Vor dem Hintergrund einer neuen Regierungsbildung richtete auch ZVG-Präsident Jürgen Mertz eine klare Forderung an die Politik. „In der Zukunftskommission Landwirtschaft (ZKL) ist deutlich geworden, dass die aktuellen Herausforderungen zum Klima- und Umweltschutz nur gemeinsam von Wirtschaft und Gesellschaft gestemmt werden können. Die Leistungen der gärtnerischen Unternehmen müssen dabei entsprechend entlohnt werden. Bei den anstehenden Transformationsprozessen benötigt der Gartenbau Unterstützung von Seiten der Politik“, so Mertz.

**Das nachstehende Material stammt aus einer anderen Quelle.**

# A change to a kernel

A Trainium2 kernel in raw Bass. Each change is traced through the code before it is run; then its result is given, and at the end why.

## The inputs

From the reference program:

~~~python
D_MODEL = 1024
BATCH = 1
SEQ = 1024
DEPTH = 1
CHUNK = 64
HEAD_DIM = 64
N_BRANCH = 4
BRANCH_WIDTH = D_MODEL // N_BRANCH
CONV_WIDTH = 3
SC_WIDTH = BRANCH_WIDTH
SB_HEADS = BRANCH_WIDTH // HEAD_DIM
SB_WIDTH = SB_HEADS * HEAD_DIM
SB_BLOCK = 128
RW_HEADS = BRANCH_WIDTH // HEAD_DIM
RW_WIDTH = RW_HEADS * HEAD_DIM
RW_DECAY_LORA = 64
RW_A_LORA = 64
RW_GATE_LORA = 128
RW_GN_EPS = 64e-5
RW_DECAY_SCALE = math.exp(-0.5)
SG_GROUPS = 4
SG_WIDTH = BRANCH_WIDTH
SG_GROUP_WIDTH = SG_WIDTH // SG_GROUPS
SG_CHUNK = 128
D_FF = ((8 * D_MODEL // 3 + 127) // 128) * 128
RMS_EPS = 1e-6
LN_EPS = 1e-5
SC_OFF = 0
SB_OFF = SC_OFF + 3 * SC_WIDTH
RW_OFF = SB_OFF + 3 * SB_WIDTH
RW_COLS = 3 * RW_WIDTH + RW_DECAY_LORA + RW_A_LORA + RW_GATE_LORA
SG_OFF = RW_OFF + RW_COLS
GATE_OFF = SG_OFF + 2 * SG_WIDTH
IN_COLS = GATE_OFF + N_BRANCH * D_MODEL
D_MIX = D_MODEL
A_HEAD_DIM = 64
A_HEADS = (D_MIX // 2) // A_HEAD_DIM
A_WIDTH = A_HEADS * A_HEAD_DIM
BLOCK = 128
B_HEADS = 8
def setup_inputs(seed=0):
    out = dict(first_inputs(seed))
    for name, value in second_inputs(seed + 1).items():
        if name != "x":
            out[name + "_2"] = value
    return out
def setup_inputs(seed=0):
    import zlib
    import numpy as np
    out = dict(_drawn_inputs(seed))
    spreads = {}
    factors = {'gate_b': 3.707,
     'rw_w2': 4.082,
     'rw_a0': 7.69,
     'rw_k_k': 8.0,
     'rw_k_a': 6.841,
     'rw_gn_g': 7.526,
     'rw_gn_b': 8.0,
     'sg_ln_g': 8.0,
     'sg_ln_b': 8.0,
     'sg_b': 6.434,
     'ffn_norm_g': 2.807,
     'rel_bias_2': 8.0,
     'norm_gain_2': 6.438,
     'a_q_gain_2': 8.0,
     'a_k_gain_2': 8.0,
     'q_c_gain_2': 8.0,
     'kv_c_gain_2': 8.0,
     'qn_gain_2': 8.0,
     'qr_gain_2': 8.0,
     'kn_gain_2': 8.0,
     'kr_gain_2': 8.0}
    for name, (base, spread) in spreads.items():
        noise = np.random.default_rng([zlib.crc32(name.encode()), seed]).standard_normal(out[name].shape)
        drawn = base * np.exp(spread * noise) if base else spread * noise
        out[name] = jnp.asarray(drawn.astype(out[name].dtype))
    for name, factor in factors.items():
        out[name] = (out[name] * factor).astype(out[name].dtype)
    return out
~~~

Personelle Wechsel in Verbandsspitze

An der Spitze des Verbandes wurden bei der Delegiertenversammlung in Essen zudem neue Vizepräsidenten gewählt. Ausgeschieden sind Fritz Mölders und Helmut Rüskamp, die für ihre langjährigen Verdienste auf Landes- und Bundesebene zusammen mit Matthias Bremkens mit der Ehrennadel für besondere Verdienste in Gold ausgezeichnet. Als Nachfolger von Mölders und Rüskamp wurden Eddi Kronenberg aus Krefeld und Andreas Plum aus Heinsberg als neue Vizepräsidenten gewählt. Des Weiteren wurde Jürgen Winkelmann nach über 30 Jahren als Verbandsdirektor verabschiedet. Ab Januar 2022 werde Christin Haack die alleinige Geschäftsführung übernehmen. „Mit Jürgen Winkelmann hatte die Gartenbaubranche nicht nur jahrzehntelang einen sachverständigen Vertreter hier in NRW, sondern auch auf Bundesebene. Ob im Tarif- oder Arbeitsrecht, bei der Internationalen Pflanzenmesse, Gartenschauen oder die zukunftsfähige Ausrichtung des Verbandes – Jürgen Winkelmann war immer mit vollem Einsatz dabei und in einer freundlichen und vertrauensvollen Weise, die wir immer zu schätzen wussten. Dafür kann ich mich nur, im Namen aller, von ganzem Herzen bedanken“, richtete Eva Kähler-Theuerkauf das Wort an Winkelmann, der sich in den Ruhestand verabschiedet.